Wednesday, November 28, 2007

Rousseau, Baseball, and Apple Pie

In book four of the Social Contract, Rousseau caps his entire discussion on government with a necessary chapter on religion. Aside from some serious theological errors (Christ did not institute a merely spiritual kingdom), Rousseau posits a distinction between personal religion and civil religion. Personal religion is the religion that each individual has between their own two ears. It is the religion of the mind, of the individual. So long as it stays in between your ears, it is not going to bother anybody, least of all Rousseau.
But the state needs a religion that will enforce the kind of devotion and ritual necessary for the promulgation of the state. Here Rousseau mentions the civil religion. Civil religion "joins divine worship to a love of the law" (Social Contract, 4.8). The law it creates a love for must be the civil law, not a theological law (assuming the two are distinct, which Rousseau would insist upon). Civil religion creates its own "dogmas, its rituals, its external forms of worship" (ibid.). Civil religion is what separates a citizen of one nation from another nation. It works well with modern thinking about nationalism. This can lead to some problems, especially if one nation gets a superiority complex and has delusions of exclusivity. This can lead to some crusade-like activity.

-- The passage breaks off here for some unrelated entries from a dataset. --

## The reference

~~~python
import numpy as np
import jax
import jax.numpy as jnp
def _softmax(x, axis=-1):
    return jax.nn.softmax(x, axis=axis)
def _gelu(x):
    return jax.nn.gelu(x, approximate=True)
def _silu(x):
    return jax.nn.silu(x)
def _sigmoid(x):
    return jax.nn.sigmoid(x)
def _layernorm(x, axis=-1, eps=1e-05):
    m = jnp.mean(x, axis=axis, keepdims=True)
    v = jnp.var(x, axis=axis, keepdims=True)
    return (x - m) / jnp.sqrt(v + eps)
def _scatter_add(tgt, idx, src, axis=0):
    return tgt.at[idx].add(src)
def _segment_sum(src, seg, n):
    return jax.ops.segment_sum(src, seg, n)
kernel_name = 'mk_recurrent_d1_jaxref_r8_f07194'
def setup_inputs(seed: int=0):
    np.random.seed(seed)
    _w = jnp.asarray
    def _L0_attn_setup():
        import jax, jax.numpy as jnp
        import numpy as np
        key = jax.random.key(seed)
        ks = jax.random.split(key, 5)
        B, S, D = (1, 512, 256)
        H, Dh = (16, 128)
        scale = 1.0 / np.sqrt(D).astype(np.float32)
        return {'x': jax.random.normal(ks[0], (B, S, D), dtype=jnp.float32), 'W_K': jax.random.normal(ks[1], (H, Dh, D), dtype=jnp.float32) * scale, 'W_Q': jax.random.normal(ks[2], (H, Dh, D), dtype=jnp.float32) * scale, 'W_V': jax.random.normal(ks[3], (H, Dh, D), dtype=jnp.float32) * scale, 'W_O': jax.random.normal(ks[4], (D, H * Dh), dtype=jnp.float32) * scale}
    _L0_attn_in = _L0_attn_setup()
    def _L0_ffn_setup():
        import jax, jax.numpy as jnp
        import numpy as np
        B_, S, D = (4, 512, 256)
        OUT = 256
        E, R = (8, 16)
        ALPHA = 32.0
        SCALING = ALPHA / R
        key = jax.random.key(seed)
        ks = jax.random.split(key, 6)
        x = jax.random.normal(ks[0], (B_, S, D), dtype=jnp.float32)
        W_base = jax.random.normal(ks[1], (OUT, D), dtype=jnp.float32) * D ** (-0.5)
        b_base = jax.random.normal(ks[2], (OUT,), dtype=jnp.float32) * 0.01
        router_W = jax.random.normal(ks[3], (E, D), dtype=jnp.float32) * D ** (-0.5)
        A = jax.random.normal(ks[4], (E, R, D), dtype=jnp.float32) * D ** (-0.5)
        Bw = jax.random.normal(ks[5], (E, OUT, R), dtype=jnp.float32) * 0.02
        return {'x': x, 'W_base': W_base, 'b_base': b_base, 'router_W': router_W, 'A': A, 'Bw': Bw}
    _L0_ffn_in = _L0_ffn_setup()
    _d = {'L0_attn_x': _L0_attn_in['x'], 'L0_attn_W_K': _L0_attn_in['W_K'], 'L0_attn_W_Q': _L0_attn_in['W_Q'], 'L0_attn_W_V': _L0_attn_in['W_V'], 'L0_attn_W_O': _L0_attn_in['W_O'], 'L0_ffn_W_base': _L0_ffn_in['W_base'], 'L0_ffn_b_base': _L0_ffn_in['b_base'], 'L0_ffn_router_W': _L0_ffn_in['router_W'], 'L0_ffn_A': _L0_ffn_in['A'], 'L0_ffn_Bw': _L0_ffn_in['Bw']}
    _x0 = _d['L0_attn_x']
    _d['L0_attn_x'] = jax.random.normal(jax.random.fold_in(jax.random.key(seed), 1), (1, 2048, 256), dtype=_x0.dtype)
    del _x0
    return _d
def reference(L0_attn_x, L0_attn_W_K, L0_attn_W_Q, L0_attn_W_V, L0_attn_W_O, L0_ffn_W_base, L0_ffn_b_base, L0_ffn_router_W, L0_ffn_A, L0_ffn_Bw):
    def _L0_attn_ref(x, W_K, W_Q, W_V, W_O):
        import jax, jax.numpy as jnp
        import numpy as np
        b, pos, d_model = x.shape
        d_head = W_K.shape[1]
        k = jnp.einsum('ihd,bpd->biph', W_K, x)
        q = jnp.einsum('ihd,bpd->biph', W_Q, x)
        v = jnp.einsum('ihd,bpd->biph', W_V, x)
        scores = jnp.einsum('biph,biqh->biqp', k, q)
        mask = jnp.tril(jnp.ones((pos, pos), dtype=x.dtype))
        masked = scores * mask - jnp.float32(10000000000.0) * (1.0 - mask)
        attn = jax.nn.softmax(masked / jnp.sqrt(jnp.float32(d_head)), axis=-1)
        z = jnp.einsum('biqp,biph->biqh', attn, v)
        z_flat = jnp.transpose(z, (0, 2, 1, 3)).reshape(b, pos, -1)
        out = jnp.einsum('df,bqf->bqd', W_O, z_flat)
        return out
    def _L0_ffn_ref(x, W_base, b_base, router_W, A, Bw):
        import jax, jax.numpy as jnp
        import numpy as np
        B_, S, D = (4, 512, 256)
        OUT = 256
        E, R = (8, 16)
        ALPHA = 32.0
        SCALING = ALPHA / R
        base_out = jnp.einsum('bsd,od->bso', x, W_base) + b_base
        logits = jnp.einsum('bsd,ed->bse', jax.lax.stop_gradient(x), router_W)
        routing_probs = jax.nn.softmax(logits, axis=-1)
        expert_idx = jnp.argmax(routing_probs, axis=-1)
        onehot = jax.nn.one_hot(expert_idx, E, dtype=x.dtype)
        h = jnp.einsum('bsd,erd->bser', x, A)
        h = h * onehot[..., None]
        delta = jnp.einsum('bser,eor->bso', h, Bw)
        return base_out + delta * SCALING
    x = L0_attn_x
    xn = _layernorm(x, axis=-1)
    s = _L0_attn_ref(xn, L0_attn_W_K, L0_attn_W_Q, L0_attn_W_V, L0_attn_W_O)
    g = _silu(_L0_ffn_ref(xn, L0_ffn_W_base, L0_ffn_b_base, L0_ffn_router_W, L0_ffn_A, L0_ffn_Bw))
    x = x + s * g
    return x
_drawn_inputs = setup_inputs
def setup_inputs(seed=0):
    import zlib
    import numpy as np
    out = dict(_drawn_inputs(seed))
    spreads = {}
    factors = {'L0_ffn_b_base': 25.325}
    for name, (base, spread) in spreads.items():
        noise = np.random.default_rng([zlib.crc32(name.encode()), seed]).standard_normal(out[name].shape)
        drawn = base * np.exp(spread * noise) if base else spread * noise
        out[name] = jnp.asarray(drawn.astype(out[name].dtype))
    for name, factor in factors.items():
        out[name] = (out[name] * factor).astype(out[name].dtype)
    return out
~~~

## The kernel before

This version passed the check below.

The idea of a civil religion like Rousseau explains isn't so far fetched as it may sound. After all, modern Americans have rituals that define us as a nation. We have apple pie, right (as American as apple pie)? We have the national pass time (don't dare go and not order up a hot dog or roasted peanuts). We even have less pronounced forms of this. We have little colored ribbons that declare how much we support our troops. We have flags flying from houses, windows, and other places. We have patriotism! In our postmodern, post-nationalism world, patriotism has replaced Rousseau's civil religion. If you choose not to engage in any of the practices listed above (and a whole host of others) you run a very significant risk of being labeled un-American. In our civil religion, to not practice the rituals, to not engage in the modern forms of worship, is heretical at best.
The saddest part of this is that many of the people that have fallen for this civil religion are evangelical Christians.